Почтить память госпожи Секвилль пришло довольно много знакомых маркиза и его супруги. Элегантные люди, приодетые по случаю в черное, с недоброжелательным удивлением рассматривали Грейс, недоумевая, откуда взялась эта дурно одетая девушка с заплаканным, опухшим лицом. Доктор Спенсер, к удивлению Грейс, держался подле нее, словно опасался, что она упадет в обморок. Но Грейс не собиралась устраивать знатной публике подобное развлечение, позже, дома, у нее будет время для бурных рыданий, а здесь надлежит вести себя сдержанно, насколько это возможно.

Когда все закончилось, она захотела побыть на кладбище в одиночестве, чтобы проститься с Кэти, но экономка и дворецкий, ожидавшие поодаль, чуть ли не силой увели Грейс.

— Мисс, вам нужно отдохнуть, не стоит так убиваться, все в воле божьей, — уговаривала почтенная женщина. — Поедемте домой, полежите, поплачете, посмотрите на наших малюток…

Грейс послушалась, напоминание о малышах немного привело ее в чувство. Она была нужна им, хотя бы до тех пор, пока не вернется их овдовевший отец.

Вечером мисс Эттон поочередно заглянула в каждую колыбельку. Новорожденные уже сейчас отличались нравом, хотя внешне были очень похожи. Один из них, маленький Уильям, почти не плакал, во взгляде синих глаз Грейс чудились решительность и стойкость, свойственные маркизу Секвиллю. Другой, так и не успевший получить имя от матери, часто хныкал и доставлял немало проблем как кормилице, так и нанятой для ухода за детьми няньке.

— Надо бы их покрестить.

Экономка бесшумно вошла в комнату и склонилась вместе с Грейс над спящими детьми.
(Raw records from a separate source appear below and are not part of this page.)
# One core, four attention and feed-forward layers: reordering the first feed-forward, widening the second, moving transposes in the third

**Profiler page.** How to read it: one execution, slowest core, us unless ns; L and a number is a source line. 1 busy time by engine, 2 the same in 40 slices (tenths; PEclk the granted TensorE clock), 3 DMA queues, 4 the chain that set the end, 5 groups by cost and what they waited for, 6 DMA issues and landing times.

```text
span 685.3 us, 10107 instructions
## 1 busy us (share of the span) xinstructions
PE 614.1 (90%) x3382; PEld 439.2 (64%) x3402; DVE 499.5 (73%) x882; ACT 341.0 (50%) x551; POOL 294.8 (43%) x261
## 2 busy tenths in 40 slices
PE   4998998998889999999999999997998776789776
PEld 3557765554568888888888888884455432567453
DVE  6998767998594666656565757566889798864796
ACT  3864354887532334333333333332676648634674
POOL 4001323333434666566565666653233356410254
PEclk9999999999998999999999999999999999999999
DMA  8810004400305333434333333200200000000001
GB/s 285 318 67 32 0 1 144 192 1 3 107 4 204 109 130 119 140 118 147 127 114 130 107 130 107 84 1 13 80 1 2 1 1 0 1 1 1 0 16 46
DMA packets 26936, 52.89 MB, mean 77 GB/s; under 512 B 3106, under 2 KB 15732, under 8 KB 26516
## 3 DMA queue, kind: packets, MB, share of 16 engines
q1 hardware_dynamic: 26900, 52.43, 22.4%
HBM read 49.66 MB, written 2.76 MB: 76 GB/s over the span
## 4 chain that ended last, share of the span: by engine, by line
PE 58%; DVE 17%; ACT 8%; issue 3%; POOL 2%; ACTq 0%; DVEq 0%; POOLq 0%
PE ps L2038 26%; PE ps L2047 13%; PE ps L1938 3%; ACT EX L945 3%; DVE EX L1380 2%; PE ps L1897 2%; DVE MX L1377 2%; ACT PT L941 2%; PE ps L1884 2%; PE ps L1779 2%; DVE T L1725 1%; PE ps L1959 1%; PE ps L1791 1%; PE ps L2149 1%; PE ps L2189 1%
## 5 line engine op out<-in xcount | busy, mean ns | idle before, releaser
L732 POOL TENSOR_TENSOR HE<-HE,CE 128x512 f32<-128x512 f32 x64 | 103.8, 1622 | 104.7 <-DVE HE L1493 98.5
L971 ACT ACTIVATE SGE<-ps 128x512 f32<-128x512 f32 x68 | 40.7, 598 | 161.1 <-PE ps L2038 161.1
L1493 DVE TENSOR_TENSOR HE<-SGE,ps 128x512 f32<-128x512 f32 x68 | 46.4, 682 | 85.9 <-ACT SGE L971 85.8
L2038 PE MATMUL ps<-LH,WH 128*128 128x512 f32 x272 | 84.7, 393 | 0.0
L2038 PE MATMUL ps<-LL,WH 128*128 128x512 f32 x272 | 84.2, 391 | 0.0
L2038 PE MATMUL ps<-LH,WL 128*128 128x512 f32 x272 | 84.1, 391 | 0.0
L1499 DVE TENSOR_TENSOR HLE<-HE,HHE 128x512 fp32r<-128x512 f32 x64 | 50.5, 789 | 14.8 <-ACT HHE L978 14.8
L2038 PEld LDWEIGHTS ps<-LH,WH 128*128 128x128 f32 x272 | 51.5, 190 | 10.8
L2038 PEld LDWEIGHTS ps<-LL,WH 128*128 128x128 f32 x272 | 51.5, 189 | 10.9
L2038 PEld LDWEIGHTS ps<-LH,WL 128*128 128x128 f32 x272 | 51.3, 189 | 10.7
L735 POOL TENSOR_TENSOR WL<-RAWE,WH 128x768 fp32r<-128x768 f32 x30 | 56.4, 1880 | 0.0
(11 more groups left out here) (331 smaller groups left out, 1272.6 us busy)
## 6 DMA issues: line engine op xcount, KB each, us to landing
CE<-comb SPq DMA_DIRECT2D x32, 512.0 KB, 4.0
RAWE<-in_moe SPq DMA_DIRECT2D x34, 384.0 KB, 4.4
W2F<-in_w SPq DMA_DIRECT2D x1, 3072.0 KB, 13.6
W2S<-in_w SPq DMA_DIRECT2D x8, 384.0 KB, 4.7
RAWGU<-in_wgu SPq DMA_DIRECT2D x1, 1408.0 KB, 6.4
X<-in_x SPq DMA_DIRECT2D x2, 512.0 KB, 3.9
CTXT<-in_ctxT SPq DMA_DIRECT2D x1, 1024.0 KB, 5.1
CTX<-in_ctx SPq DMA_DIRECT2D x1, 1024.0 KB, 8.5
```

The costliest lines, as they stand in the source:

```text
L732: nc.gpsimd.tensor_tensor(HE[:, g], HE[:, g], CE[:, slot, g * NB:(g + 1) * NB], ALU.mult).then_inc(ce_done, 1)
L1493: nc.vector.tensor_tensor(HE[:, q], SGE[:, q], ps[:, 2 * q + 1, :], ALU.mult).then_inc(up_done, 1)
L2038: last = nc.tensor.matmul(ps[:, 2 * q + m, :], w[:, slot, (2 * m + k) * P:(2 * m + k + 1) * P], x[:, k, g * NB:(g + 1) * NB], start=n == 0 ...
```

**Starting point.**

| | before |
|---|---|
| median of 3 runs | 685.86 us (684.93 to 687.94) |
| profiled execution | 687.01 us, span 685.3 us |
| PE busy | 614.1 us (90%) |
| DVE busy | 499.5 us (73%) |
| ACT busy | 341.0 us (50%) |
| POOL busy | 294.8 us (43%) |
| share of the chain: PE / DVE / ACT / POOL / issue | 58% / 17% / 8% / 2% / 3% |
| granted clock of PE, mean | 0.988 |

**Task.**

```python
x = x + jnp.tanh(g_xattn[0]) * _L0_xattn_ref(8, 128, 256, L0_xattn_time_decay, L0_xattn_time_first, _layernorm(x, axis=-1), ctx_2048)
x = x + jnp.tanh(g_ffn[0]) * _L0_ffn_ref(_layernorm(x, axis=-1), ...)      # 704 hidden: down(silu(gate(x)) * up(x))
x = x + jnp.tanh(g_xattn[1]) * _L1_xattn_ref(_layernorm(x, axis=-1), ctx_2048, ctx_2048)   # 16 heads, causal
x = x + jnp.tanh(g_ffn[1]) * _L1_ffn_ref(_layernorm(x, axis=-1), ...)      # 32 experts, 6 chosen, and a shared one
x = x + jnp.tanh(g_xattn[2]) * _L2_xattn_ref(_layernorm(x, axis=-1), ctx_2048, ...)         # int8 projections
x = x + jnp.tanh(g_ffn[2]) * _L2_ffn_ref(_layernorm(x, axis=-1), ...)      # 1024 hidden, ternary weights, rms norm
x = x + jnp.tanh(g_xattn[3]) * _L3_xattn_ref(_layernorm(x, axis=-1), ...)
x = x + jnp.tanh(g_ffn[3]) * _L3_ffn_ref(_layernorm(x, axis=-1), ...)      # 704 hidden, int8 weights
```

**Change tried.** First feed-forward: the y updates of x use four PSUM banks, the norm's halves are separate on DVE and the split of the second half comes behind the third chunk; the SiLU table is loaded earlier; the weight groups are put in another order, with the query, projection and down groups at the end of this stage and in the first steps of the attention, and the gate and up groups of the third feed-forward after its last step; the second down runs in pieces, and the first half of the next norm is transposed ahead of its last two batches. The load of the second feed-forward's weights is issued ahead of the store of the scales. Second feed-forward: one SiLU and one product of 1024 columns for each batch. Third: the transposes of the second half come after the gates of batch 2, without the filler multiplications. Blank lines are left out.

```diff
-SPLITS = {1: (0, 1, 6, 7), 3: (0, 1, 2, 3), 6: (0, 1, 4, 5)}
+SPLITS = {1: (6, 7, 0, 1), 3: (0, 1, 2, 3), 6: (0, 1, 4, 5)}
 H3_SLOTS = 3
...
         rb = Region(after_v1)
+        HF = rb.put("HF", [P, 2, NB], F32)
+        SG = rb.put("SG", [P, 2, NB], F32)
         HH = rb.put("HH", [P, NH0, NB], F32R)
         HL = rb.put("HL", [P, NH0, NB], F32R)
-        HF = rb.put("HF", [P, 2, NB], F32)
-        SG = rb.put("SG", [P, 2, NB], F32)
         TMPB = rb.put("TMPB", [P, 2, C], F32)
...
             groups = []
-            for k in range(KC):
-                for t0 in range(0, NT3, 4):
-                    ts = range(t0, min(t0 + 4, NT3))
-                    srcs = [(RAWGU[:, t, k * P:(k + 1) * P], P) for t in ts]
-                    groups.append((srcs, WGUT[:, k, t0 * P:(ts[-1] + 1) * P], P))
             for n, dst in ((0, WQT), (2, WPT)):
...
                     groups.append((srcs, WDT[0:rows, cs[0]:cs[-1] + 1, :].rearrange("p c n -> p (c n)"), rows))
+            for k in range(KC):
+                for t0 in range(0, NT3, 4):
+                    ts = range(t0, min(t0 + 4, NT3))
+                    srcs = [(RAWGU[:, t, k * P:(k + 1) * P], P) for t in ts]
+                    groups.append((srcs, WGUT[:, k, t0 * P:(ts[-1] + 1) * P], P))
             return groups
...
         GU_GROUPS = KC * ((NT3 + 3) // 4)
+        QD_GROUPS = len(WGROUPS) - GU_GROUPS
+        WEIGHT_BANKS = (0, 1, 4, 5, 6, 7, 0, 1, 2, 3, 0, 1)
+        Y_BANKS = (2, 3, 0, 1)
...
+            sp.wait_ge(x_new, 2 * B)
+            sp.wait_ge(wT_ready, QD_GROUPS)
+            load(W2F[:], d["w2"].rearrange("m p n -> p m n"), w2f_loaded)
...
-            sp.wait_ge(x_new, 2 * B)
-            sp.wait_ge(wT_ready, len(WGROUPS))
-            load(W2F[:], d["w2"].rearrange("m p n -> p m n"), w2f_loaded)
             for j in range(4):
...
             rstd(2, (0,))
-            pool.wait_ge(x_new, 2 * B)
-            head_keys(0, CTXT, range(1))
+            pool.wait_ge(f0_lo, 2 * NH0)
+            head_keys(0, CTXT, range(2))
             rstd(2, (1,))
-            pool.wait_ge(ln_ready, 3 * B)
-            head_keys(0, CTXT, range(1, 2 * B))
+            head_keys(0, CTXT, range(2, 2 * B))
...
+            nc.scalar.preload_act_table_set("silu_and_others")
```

— Я не могу взять на себя ответственность и дать второму малышу имя. Пусть это сделает его отец, — печально ответила Грейс.
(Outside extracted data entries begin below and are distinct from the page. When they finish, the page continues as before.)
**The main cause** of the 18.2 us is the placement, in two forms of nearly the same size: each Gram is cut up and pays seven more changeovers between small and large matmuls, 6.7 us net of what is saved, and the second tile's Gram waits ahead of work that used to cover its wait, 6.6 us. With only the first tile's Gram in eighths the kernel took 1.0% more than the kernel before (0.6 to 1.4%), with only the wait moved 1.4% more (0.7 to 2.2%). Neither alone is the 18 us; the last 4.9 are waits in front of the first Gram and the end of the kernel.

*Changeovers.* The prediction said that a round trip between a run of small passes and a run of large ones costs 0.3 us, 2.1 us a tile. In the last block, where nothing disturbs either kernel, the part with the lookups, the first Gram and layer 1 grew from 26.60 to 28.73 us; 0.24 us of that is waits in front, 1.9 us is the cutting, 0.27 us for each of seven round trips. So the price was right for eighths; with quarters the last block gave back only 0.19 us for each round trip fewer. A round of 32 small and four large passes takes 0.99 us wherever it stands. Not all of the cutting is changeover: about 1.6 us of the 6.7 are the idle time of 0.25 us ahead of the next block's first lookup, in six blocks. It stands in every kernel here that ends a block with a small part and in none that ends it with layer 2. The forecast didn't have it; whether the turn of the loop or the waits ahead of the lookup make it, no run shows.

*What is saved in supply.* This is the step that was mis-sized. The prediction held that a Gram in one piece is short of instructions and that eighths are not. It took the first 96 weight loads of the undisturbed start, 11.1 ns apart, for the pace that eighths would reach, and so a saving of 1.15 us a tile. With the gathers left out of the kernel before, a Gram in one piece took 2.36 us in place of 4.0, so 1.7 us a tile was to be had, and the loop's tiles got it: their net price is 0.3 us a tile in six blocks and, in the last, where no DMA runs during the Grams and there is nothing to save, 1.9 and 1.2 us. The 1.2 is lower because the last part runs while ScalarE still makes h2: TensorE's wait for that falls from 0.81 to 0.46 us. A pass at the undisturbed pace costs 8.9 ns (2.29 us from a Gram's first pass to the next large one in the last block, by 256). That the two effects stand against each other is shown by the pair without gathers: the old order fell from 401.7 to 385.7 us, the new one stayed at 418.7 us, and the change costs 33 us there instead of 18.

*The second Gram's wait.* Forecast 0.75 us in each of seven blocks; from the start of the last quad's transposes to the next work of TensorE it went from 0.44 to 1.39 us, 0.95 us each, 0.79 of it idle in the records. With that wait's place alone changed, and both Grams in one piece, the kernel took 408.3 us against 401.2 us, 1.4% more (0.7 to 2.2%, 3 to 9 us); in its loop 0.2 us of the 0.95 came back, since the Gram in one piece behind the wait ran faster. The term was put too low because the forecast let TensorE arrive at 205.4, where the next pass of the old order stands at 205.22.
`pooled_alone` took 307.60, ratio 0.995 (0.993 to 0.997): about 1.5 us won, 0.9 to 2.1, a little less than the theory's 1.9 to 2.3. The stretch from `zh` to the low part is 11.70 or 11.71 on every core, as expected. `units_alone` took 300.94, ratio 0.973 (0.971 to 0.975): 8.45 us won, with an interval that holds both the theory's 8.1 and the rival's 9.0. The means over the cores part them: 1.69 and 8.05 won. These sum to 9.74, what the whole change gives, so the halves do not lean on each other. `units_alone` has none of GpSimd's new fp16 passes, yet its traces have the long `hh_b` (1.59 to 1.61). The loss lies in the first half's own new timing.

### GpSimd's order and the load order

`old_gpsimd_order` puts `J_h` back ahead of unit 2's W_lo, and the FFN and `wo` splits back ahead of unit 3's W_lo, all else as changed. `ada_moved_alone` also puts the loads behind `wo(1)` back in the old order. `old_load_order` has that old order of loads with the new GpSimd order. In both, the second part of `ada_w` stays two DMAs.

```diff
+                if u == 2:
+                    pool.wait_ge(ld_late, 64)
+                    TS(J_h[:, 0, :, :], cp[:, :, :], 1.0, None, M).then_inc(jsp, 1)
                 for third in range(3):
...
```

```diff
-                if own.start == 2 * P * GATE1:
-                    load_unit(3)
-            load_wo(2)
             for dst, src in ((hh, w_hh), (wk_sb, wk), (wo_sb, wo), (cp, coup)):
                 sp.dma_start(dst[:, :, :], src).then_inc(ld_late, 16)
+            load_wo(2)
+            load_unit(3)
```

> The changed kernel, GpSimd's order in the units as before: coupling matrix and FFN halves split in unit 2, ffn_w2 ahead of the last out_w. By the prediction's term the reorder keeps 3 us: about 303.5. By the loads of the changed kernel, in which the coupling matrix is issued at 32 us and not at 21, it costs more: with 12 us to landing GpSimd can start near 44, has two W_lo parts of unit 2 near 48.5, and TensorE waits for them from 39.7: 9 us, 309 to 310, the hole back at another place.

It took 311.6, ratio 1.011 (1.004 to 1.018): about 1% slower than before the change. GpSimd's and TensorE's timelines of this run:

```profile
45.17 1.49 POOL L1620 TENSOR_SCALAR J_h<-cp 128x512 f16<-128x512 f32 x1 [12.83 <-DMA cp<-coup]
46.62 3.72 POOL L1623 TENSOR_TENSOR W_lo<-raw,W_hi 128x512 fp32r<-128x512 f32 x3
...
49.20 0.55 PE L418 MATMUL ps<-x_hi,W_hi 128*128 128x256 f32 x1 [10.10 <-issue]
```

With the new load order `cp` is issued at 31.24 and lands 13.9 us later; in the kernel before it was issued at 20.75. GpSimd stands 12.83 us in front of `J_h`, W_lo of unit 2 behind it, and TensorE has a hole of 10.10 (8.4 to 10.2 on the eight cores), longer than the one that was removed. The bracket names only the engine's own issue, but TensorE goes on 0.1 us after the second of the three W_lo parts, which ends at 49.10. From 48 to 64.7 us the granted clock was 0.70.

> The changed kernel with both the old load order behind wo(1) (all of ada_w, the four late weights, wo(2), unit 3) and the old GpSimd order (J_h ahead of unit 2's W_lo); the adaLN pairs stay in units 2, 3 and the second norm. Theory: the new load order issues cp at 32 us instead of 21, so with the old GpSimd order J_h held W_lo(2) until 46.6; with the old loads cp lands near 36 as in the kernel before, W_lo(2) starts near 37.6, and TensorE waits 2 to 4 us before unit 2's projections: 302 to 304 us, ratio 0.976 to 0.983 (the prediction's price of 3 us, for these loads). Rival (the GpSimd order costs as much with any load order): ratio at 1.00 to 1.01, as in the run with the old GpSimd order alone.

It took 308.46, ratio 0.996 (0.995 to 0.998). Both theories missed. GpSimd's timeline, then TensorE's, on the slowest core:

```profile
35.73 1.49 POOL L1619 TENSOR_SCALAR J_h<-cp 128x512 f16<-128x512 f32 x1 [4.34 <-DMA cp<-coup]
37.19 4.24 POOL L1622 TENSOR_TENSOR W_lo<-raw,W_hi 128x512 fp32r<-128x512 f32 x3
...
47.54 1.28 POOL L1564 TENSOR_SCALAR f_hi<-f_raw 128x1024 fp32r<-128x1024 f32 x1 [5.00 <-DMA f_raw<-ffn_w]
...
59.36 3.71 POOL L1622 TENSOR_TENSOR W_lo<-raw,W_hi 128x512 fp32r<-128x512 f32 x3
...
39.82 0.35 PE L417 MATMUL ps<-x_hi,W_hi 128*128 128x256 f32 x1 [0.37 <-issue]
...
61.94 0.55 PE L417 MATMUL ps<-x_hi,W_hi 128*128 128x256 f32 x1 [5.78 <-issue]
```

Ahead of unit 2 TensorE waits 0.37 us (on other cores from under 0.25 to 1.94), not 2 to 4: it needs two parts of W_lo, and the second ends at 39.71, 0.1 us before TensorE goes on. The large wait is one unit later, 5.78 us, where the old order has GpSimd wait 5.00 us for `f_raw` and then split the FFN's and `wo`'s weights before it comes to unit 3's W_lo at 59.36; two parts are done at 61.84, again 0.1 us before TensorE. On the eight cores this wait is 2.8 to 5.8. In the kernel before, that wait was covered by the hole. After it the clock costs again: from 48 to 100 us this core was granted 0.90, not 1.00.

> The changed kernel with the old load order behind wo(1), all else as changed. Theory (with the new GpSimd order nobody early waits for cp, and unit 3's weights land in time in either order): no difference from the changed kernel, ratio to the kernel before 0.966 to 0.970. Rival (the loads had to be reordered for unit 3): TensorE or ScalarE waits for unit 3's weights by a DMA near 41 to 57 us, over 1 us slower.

— Пожалуй, вы правы, мисс. Наверное, у них в семье есть какие-то имена, непременно переходящие от отца к сыну. Думаю, ждать осталось уже недолго, не больше трех-четырех дней… Ох, вот горе-то для его светлости…

Грейс обхватила руками плечи, словно ей стало холодно. Как бы ей хотелось уехать домой до того, как вернется Уильям… маркиз Секвилль. Но она обещала Кэти остаться, и она останется…
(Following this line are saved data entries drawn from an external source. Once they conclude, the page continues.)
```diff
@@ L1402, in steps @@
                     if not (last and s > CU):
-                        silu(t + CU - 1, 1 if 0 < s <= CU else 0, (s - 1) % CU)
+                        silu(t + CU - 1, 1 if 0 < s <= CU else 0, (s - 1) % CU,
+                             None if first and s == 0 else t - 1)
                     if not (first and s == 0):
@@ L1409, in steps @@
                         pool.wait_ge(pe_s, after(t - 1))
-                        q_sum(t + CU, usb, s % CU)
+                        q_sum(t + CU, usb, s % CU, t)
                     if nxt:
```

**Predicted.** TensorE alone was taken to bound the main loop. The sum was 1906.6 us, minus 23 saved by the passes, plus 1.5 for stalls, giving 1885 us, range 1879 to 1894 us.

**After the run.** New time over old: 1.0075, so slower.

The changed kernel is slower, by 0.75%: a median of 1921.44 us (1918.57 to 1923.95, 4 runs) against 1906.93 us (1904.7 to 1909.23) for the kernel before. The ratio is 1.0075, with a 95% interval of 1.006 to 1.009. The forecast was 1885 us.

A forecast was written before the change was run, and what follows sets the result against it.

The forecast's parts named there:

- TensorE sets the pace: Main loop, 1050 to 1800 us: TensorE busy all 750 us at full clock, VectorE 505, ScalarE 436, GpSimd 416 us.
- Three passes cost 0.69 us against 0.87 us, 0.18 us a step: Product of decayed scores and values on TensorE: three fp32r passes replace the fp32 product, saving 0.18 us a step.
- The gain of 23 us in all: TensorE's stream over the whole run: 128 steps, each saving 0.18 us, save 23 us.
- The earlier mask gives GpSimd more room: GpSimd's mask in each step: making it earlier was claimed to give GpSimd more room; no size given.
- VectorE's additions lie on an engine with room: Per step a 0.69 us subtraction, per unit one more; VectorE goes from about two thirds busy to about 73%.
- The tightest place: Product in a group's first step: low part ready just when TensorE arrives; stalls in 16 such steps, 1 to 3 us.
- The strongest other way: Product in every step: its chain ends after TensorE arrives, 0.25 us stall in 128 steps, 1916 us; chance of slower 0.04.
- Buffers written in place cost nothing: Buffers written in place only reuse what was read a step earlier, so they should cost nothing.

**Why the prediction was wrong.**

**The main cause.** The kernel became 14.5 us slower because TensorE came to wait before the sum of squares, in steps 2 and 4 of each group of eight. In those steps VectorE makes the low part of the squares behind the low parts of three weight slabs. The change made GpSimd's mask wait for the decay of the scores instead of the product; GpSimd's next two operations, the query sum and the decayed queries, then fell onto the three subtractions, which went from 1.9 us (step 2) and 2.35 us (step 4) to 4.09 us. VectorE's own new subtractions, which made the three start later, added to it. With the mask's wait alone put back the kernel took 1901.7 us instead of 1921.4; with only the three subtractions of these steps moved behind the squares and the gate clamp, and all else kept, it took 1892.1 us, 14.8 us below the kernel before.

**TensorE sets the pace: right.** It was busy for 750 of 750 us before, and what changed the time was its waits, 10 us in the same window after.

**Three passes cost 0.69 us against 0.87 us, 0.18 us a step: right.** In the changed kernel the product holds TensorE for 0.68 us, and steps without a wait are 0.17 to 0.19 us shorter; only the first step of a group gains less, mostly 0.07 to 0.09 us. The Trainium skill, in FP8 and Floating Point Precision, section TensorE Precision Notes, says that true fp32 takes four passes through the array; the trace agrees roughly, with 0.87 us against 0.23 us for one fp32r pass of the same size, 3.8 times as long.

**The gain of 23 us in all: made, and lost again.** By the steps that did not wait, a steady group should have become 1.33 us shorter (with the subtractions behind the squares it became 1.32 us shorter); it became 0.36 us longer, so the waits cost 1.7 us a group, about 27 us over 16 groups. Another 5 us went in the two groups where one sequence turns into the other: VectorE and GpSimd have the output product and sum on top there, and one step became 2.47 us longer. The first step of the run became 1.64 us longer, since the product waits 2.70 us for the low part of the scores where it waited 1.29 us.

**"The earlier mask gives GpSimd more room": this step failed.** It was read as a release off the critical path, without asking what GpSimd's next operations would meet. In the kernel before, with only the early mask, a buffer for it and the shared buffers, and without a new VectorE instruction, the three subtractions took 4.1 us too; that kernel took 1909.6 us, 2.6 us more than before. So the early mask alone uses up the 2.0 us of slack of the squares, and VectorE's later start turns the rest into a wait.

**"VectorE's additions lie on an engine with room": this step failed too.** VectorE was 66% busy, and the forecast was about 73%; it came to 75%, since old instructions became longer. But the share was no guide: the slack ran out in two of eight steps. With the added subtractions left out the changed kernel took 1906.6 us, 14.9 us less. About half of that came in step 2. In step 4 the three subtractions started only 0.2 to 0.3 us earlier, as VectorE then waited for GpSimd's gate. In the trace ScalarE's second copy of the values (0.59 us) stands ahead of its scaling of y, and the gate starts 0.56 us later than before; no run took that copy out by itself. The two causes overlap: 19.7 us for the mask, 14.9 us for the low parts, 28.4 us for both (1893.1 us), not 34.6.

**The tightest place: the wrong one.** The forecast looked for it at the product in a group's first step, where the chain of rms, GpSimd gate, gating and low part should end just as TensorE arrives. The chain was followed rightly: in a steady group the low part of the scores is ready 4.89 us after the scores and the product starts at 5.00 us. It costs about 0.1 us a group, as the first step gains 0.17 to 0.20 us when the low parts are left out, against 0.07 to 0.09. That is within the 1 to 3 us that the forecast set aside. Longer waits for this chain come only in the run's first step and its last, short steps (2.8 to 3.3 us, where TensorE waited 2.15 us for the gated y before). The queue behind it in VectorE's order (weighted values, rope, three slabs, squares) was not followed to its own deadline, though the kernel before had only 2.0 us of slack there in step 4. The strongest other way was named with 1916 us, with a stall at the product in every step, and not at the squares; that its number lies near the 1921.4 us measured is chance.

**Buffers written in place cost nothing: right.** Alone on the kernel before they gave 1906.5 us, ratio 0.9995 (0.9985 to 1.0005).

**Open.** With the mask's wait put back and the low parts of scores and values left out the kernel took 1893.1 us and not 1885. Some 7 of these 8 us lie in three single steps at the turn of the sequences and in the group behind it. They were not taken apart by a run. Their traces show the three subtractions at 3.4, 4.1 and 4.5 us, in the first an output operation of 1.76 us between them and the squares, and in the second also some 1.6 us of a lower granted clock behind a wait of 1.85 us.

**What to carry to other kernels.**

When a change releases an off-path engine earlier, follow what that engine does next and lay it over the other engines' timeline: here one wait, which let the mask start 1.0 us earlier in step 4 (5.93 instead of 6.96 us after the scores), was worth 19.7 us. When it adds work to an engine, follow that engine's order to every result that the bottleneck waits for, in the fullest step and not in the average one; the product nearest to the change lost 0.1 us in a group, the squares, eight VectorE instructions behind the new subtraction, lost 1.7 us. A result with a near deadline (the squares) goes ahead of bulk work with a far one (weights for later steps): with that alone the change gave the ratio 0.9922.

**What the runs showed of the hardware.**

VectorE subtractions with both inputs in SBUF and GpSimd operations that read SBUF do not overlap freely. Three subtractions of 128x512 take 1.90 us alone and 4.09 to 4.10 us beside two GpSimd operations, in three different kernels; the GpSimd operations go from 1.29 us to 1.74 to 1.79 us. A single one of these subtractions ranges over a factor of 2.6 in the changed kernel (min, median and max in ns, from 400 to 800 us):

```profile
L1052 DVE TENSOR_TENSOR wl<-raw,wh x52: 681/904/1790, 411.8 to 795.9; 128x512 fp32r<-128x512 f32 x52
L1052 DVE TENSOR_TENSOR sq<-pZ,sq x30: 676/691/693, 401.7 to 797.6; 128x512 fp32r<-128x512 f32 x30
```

Через три дня Грейс получила письма от матери и графа Бьюмонта. Миссис Эттон горестно сетовала на несчастную судьбу бедняжки Кэтрин и горячо одобряла намерение дочери еще побыть в Уэймуте и позаботиться о маленьких сиротках.

Граф Бьюмонт выражал положенное участие, осведомлялся, чем может помочь в этих печальных обстоятельствах, а также пересылал мисс Эттон письмо от мистера Брокхарта. Она даже не стала открывать его — несомненно, речь шла о последней воле миссис Бьюмонт, завещавшей Грейс пять тысяч фунтов.

Она не собиралась отказываться от этой суммы. Часть ее Грейс намеревалась отложить на потом, чтобы обеспечить матери, а в свое время и себе самой, достойную старость, а часть — пожертвовать монастырской лечебнице.

24

Уже на следующий день около дома остановилась дорожная карета. Шел дождь, и Грейс смотрела сквозь мокрые стекла, как маркиз Секвилль, будущий герцог Дорсет, выходит из экипажа. Дворецкий раскрыл над милордом зонт, но тот отмахнулся и медленным, тяжелым шагом двинулся к входной двери.